Sudah empat tahun ini UNY telah menerapkan beberapa kurikulum yang berbeda, dari kurikulum 2009 ke kurikulum 2014. Tetapi perubahan kurikulum tersebut tidak ada yang benar-benar mencerminkan bahwa hal itu dapat mendorong kreativitas dan pembebasan sosial. Idealnya kurikulum pendidikan berbasiskan pada landasan historis, soisologi, yuridis, dan politis bangsa Indonesia. Akan tetapi aspek-aspek seperti itu seakan-akan tidak di indahkan oleh kampus UNY. Sebuah landasan kurikulum tentunya harus tidak berjauhan dengan realita masyarakat karena kurikulum merupakan gambaran umum bagaimana pendidikan itu tidak lepas dari aspek sehari-hari kegiatan masyarakat baik sosial, hukum, politik dan budaya. Akan tetapi selama ini UNY sebagai kampus pendidikan masih jauh untuk berdekatan dengan masyarakat.
Kurikulum tentunya dekat dengan siapa yang berkuasa dan mempunyai kekuasaan, disini kurikulum UNY didesain secara sistematis untuk mematikan nalar kritis dan kebebasan akademik mahasiswa. Kurikulum seperti ini tak lebih dari sekedar alat untuk memonopoli kebenaran dan menekan orang-orang yang tidak bersepakat dengan arus deras kaum positivistik di UNY. Kurikulum pembebasan yang didengungkan pleh Paulo Freire tentunya sangat relevan untuk pendidikan UNY saat ini. Pendangkalan pemikiran terjadi di dalam kelas, materi-materi kuliah sangat jauh dari nilai-nilai kritis dan realita masyarakat, padahal Bung Hatta pernah menjelaskan bahwa tanggung jawab seorang itelektual adalah moral dan politik, kalau sisi kritis mahasiswa tidak dilatih dari mulai sekarang, lalu bagaimana tanggung jawabnya sebagai kaum intelektual untuk membebaskan masyarakat dari ketertindasannya. Melihat kurikululum UNY sekarang tak lebih dari rezim pengontrolan pemikiran yang represif dan hegemonik.

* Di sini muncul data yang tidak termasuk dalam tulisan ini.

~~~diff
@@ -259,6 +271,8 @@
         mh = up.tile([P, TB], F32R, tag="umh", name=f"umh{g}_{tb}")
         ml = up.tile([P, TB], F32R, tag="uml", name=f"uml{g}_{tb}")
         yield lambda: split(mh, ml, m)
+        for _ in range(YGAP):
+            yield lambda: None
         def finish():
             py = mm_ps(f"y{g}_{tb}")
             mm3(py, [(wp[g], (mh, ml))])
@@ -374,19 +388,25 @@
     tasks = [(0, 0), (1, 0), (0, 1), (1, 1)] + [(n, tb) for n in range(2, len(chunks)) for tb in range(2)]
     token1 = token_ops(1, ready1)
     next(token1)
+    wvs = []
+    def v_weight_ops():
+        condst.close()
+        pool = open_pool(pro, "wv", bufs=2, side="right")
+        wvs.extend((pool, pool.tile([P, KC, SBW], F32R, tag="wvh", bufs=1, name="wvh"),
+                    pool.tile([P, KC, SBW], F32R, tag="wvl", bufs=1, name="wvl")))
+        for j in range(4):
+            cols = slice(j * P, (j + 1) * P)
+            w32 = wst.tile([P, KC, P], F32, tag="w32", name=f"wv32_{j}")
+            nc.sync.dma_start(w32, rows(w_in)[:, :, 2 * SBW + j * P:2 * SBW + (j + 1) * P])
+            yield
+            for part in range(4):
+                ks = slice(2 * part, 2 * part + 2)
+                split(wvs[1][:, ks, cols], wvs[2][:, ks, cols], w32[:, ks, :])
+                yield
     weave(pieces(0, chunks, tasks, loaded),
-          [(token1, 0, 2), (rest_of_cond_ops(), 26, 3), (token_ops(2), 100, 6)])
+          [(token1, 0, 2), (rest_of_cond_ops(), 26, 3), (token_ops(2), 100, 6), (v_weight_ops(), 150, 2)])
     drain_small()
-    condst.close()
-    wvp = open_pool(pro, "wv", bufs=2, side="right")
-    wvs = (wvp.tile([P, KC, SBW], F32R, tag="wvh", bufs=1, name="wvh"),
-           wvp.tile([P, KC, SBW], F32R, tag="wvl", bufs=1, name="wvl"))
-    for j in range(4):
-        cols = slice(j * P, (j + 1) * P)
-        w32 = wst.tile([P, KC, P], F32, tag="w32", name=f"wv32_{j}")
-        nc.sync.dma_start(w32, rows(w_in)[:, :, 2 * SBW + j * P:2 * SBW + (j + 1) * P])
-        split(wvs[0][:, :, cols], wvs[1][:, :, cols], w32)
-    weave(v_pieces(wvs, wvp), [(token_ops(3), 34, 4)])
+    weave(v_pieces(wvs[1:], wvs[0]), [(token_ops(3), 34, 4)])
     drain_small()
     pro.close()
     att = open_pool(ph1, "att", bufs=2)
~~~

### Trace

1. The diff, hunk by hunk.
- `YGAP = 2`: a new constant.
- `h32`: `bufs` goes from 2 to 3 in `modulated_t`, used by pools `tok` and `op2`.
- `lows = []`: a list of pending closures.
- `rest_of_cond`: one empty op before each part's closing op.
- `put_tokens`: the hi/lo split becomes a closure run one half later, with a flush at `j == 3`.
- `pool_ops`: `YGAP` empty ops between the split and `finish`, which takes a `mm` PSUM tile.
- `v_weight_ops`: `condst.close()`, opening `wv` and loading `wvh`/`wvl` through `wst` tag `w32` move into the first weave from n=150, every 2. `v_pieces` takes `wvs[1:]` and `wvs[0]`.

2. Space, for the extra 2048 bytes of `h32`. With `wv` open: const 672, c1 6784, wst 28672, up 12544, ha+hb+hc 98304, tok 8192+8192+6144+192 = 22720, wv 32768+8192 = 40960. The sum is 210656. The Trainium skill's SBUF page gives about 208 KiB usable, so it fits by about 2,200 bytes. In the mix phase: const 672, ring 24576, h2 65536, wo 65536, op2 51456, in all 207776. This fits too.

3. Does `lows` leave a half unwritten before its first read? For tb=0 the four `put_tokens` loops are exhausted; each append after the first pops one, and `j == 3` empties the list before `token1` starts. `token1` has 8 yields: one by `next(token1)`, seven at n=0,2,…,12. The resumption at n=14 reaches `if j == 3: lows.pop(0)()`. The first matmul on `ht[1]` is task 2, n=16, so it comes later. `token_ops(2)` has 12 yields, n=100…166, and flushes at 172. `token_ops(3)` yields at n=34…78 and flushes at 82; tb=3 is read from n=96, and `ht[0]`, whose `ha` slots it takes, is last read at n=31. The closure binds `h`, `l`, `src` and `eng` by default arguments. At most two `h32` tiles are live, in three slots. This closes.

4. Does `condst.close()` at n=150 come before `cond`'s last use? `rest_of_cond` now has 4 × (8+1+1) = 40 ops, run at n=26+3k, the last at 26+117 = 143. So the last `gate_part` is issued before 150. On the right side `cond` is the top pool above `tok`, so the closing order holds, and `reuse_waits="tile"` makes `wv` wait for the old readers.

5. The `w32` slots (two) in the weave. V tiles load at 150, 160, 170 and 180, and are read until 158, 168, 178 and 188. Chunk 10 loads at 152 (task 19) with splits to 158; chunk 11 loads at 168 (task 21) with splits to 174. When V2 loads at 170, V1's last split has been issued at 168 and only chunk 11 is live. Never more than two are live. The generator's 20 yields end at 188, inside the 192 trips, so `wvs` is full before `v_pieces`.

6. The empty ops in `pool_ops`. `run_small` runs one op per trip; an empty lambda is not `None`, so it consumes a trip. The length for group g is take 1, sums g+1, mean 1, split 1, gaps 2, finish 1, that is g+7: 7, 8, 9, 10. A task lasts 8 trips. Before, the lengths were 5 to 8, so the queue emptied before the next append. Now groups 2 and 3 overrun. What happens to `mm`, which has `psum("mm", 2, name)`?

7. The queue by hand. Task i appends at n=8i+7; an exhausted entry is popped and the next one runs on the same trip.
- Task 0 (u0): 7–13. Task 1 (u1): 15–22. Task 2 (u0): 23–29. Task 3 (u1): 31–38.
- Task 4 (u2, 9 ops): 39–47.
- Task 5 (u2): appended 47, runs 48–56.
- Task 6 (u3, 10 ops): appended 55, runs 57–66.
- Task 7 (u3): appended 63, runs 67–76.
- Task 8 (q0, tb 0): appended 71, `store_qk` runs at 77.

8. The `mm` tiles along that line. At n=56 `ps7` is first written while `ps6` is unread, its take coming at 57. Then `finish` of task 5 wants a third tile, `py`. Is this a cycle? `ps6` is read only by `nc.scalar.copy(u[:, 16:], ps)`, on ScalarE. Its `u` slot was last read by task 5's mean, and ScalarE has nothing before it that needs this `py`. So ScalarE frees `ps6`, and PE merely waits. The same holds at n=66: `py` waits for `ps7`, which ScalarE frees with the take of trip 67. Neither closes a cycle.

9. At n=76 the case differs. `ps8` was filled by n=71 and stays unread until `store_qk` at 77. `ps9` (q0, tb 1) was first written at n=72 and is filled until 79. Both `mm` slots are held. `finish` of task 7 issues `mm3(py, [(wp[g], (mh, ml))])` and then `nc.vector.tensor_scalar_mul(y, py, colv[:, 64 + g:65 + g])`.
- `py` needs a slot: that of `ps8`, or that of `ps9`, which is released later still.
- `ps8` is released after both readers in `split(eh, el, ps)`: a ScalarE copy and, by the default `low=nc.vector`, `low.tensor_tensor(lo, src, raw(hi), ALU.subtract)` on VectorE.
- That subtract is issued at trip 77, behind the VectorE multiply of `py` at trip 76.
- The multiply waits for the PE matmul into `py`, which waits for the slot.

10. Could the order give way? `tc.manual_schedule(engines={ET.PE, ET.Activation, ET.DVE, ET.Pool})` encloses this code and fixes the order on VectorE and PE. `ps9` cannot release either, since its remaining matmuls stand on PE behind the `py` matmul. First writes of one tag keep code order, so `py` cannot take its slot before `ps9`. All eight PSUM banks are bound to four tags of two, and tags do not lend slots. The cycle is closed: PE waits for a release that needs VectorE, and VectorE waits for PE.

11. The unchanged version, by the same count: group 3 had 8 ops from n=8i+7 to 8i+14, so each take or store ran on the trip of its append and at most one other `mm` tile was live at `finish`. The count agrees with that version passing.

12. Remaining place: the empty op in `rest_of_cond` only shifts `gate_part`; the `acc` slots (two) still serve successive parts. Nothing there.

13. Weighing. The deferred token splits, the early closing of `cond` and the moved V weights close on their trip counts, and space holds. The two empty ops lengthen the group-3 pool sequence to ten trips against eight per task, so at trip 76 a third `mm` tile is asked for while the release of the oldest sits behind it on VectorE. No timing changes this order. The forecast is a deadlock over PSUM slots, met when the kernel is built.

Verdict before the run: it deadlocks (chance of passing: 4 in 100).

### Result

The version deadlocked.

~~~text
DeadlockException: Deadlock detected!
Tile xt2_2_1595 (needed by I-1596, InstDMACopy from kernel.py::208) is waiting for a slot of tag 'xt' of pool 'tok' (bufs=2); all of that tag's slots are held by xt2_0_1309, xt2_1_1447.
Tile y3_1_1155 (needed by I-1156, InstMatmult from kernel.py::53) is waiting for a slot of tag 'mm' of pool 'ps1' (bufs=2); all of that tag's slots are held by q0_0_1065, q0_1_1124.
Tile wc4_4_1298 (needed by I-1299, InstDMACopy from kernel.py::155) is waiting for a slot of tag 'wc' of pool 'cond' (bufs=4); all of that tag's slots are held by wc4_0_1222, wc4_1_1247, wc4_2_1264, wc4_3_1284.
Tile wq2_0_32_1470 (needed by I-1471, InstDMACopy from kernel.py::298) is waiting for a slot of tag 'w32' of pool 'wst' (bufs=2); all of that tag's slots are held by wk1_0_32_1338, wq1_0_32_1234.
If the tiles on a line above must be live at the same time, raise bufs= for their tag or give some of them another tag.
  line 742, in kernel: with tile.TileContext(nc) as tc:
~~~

Michel Foucault pernah mengupas agen wacana dan pendisplinan manusia, bahwa alat control terbaik untuk menekan intelektual yang kritisi adalah kontrol pikiran dan tindakan manusia. Penindasan terjadi didalam pemikiran mahasiswa, mahasiswa tidak dilatih mempelajari teori dan pemikiran tokoh-tokoh sosial, tetapi hanya di ajarkan untuk patuh dan manut dengan doa nujum para dosen terutama Rektor yang mempunyai wewenang dan otoritas menandatangani setiap kurikulum yang mau disahkan. Hal yang sebenarnya pernah dibahas oleh Arbi Sanit, dosen Universitas Indonesia yang menyimpulkan bahwa kurikulum dan cara pendidikan di kampus masih seperti zaman Orba yang tujuannya membentuk mahasiswa hanya menjadi keledai. Tentunya kita sekarang tidak ingin menjadi keledai seperi zaman Orba.
***
Sudah bagus ada mahasiswa FIS-UNY mau curhat atas kegelisahannya, akan tetapi mazhab colombo ini masih mengedepankan gaya agitasi dan propaganda, daripada sisi intelektualnya.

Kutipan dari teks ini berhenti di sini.